Give the number of lines below with "half" in them, leaving out anything else.

§ §

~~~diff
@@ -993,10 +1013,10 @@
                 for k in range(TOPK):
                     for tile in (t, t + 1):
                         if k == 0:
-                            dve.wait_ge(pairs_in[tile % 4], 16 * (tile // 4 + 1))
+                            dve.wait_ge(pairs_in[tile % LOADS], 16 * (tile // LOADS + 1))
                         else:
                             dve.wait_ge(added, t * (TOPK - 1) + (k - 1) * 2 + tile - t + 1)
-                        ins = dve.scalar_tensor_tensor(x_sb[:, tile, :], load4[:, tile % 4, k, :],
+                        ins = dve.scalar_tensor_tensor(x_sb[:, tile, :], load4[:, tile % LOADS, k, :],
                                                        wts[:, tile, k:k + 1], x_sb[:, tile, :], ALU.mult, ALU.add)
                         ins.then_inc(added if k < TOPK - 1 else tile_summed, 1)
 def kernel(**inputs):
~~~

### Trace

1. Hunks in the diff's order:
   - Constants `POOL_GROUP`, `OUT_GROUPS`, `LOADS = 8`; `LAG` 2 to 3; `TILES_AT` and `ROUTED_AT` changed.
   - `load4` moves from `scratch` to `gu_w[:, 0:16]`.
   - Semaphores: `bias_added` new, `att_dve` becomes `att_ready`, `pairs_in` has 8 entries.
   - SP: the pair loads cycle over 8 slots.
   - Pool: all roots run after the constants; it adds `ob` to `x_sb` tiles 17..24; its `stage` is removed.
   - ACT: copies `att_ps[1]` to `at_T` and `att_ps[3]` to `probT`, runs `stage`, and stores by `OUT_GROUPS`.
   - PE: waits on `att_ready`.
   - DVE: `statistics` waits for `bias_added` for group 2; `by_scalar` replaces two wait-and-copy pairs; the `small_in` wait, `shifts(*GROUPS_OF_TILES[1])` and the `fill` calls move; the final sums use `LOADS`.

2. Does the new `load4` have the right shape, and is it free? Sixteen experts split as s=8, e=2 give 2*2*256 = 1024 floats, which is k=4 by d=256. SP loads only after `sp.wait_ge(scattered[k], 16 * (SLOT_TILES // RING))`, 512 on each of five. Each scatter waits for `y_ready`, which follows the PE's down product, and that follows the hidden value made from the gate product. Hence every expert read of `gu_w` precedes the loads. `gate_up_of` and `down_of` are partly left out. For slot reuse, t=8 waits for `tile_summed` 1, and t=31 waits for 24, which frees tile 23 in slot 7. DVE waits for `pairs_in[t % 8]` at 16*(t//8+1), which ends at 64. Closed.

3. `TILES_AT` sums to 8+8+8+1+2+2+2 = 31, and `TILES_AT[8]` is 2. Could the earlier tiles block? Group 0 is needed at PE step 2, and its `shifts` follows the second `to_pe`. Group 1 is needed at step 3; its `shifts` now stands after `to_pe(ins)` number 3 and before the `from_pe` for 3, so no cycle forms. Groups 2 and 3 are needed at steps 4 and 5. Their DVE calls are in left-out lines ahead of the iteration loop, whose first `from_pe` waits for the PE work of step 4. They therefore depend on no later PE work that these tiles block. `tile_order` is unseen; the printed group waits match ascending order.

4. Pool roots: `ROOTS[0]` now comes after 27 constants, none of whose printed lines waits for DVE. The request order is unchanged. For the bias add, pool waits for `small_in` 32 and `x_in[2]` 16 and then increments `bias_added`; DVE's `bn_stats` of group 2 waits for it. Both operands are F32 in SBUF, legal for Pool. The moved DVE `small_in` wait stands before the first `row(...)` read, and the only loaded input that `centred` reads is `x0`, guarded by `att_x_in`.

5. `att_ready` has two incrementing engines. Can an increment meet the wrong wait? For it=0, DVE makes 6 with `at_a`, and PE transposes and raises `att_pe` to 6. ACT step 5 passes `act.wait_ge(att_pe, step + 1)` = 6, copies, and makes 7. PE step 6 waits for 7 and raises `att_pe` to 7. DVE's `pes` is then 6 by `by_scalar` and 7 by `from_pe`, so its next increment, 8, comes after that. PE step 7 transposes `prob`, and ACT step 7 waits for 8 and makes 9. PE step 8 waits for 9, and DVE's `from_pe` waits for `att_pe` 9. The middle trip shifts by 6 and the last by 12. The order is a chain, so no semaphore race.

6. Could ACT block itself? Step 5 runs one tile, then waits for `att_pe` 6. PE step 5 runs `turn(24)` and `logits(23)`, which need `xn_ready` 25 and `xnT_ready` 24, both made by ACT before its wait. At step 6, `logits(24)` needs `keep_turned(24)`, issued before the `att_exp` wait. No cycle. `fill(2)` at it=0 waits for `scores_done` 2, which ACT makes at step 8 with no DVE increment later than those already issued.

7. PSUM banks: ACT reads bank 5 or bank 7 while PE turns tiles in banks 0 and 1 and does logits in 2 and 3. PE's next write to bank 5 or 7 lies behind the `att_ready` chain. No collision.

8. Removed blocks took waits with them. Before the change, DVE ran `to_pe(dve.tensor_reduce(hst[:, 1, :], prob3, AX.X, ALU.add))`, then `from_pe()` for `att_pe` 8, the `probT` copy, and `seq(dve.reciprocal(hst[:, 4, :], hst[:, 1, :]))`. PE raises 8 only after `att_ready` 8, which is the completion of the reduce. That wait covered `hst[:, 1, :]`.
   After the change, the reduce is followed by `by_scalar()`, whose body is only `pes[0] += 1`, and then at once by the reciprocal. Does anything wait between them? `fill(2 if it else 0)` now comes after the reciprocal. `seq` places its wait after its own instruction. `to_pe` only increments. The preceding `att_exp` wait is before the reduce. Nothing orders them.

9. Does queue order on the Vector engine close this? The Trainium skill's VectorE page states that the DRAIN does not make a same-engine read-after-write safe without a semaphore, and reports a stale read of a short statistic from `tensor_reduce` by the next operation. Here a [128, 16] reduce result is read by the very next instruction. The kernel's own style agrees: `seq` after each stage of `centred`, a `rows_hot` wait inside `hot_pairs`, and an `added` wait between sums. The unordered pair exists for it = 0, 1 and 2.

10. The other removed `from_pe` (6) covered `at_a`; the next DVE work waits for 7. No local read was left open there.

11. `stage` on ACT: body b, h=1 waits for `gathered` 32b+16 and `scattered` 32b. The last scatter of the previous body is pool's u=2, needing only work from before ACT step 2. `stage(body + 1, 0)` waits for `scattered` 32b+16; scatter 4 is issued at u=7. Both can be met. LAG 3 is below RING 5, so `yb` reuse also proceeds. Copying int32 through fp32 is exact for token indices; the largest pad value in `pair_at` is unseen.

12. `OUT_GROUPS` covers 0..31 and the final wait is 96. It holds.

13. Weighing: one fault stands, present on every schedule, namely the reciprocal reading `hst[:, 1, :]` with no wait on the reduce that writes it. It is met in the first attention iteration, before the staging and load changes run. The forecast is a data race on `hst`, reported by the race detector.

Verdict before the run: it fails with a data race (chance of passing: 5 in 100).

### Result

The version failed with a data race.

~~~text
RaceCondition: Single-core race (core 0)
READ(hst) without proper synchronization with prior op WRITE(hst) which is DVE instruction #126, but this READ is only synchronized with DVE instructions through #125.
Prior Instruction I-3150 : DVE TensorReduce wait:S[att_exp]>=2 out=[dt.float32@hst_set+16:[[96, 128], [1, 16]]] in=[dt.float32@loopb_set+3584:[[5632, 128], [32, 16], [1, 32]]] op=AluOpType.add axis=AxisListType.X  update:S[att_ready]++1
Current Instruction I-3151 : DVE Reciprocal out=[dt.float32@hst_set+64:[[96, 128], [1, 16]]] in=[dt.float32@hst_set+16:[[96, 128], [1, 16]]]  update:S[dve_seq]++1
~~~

§ §

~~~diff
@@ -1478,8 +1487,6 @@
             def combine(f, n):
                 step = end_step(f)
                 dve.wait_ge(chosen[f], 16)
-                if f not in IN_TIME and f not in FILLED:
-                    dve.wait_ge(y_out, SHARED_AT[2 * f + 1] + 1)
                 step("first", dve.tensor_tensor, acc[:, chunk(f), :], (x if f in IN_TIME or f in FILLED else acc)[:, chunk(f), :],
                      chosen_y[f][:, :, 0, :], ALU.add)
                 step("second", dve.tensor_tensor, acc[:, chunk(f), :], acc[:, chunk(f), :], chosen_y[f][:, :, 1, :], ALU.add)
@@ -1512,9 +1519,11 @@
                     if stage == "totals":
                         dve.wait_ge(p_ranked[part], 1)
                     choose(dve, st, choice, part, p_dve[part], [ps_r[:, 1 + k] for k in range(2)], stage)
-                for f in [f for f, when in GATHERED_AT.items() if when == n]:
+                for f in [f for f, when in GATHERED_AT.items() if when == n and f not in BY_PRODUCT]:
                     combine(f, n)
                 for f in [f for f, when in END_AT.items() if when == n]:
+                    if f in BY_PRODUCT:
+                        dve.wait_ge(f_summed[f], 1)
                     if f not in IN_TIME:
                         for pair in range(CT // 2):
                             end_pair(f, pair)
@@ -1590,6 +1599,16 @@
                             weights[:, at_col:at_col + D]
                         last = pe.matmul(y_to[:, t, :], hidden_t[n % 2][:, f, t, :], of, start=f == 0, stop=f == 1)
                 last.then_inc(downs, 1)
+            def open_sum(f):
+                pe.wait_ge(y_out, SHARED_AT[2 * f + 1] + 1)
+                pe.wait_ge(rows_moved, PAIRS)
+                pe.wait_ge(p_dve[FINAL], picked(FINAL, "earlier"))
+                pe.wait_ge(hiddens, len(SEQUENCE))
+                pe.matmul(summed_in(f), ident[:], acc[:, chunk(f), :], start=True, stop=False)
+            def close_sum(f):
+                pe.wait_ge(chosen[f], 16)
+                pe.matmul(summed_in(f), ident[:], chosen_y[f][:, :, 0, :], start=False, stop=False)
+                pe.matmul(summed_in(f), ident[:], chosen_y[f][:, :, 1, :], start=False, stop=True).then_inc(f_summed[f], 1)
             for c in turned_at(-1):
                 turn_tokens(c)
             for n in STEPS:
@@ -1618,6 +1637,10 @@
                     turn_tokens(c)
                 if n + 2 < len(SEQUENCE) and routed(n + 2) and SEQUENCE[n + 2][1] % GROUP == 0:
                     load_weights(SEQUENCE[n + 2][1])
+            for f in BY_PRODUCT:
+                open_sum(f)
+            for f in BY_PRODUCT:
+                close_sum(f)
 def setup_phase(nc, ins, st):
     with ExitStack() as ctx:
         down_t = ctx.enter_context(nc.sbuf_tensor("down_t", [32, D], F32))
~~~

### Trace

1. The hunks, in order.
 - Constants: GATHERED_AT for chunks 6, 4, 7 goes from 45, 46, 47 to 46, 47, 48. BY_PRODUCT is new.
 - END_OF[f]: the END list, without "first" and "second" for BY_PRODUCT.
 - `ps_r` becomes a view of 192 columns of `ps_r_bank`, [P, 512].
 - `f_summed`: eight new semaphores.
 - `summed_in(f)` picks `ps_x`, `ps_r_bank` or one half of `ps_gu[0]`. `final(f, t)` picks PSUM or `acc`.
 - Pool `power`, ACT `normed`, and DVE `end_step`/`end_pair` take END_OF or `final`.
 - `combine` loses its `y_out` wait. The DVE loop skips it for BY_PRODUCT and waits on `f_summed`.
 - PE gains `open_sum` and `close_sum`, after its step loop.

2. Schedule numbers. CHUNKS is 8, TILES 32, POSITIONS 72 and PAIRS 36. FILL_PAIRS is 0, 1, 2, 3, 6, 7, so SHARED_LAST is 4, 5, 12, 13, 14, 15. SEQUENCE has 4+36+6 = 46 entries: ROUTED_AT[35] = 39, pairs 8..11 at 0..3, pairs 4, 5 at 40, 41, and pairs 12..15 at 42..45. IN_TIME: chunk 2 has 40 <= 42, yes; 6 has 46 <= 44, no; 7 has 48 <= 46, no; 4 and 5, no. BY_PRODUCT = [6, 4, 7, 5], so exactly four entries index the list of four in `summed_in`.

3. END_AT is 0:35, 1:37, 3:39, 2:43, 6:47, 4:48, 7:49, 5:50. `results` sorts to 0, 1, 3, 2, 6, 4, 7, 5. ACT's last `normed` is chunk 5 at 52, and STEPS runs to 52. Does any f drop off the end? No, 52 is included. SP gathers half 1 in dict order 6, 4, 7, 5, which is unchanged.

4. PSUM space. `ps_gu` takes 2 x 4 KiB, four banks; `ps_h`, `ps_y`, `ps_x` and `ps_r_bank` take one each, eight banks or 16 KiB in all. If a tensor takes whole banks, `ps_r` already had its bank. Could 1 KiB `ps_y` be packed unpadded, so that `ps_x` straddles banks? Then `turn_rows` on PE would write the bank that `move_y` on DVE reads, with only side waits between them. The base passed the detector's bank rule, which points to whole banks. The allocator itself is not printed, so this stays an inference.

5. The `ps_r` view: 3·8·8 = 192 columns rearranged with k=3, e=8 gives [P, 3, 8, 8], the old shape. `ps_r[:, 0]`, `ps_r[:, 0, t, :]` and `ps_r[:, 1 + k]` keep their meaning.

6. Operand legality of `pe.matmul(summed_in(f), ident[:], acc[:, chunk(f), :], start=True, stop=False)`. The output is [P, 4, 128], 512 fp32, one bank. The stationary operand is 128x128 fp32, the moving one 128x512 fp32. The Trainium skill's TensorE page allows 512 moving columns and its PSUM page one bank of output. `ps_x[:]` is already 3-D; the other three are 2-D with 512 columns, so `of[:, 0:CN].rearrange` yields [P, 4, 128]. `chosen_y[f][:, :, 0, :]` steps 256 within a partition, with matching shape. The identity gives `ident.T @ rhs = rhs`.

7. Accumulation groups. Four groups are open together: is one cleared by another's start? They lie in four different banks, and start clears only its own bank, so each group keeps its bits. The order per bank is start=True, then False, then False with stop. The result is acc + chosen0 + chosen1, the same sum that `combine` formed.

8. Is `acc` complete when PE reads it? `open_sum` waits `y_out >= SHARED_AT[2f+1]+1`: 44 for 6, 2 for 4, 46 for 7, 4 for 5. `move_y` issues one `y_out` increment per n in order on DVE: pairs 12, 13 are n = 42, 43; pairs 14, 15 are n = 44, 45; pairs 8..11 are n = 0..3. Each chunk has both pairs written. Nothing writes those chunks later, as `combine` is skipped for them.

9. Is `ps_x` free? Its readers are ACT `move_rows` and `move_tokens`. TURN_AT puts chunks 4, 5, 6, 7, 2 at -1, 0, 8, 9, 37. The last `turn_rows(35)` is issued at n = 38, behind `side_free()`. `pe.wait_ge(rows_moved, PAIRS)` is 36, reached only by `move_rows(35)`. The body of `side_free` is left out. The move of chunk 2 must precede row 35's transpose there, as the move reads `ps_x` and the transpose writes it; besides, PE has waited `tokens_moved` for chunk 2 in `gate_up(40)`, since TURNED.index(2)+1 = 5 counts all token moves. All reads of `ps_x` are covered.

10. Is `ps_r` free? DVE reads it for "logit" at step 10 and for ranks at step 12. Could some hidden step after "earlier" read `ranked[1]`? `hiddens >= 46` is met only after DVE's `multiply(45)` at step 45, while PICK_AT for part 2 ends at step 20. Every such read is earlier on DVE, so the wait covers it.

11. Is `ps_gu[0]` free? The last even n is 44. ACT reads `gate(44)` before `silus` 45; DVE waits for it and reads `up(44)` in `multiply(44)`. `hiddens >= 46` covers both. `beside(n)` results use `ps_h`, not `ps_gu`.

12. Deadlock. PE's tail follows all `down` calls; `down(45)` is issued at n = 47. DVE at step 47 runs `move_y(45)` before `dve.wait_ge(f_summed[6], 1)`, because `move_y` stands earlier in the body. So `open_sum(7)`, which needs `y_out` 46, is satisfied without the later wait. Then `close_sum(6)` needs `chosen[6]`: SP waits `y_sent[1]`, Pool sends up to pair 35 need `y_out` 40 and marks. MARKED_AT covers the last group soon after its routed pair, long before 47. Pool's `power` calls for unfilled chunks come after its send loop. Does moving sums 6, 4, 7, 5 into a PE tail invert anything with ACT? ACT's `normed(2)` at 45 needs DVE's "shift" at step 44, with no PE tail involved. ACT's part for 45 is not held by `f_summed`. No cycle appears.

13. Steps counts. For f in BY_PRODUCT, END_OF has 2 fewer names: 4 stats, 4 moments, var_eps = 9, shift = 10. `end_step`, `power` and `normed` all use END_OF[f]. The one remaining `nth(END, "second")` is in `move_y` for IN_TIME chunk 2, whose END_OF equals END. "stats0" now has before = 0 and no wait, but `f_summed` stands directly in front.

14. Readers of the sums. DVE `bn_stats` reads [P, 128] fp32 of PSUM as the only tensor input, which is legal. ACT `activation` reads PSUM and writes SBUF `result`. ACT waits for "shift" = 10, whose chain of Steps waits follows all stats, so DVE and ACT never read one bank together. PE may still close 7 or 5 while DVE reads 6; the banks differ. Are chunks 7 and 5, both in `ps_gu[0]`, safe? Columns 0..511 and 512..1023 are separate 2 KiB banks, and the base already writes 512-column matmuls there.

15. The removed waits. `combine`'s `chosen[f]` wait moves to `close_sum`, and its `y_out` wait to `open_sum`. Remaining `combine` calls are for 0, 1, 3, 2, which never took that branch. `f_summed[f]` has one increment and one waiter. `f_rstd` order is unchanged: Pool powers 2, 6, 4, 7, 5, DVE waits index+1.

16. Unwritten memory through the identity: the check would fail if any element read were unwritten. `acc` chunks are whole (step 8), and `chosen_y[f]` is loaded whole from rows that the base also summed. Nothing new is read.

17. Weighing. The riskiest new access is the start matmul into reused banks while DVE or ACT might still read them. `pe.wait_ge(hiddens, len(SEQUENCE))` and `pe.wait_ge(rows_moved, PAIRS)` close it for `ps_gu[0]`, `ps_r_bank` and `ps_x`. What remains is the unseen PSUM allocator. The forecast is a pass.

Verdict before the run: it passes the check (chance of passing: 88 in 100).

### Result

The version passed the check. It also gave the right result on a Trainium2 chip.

§ §

● **Solution to this problem**: 2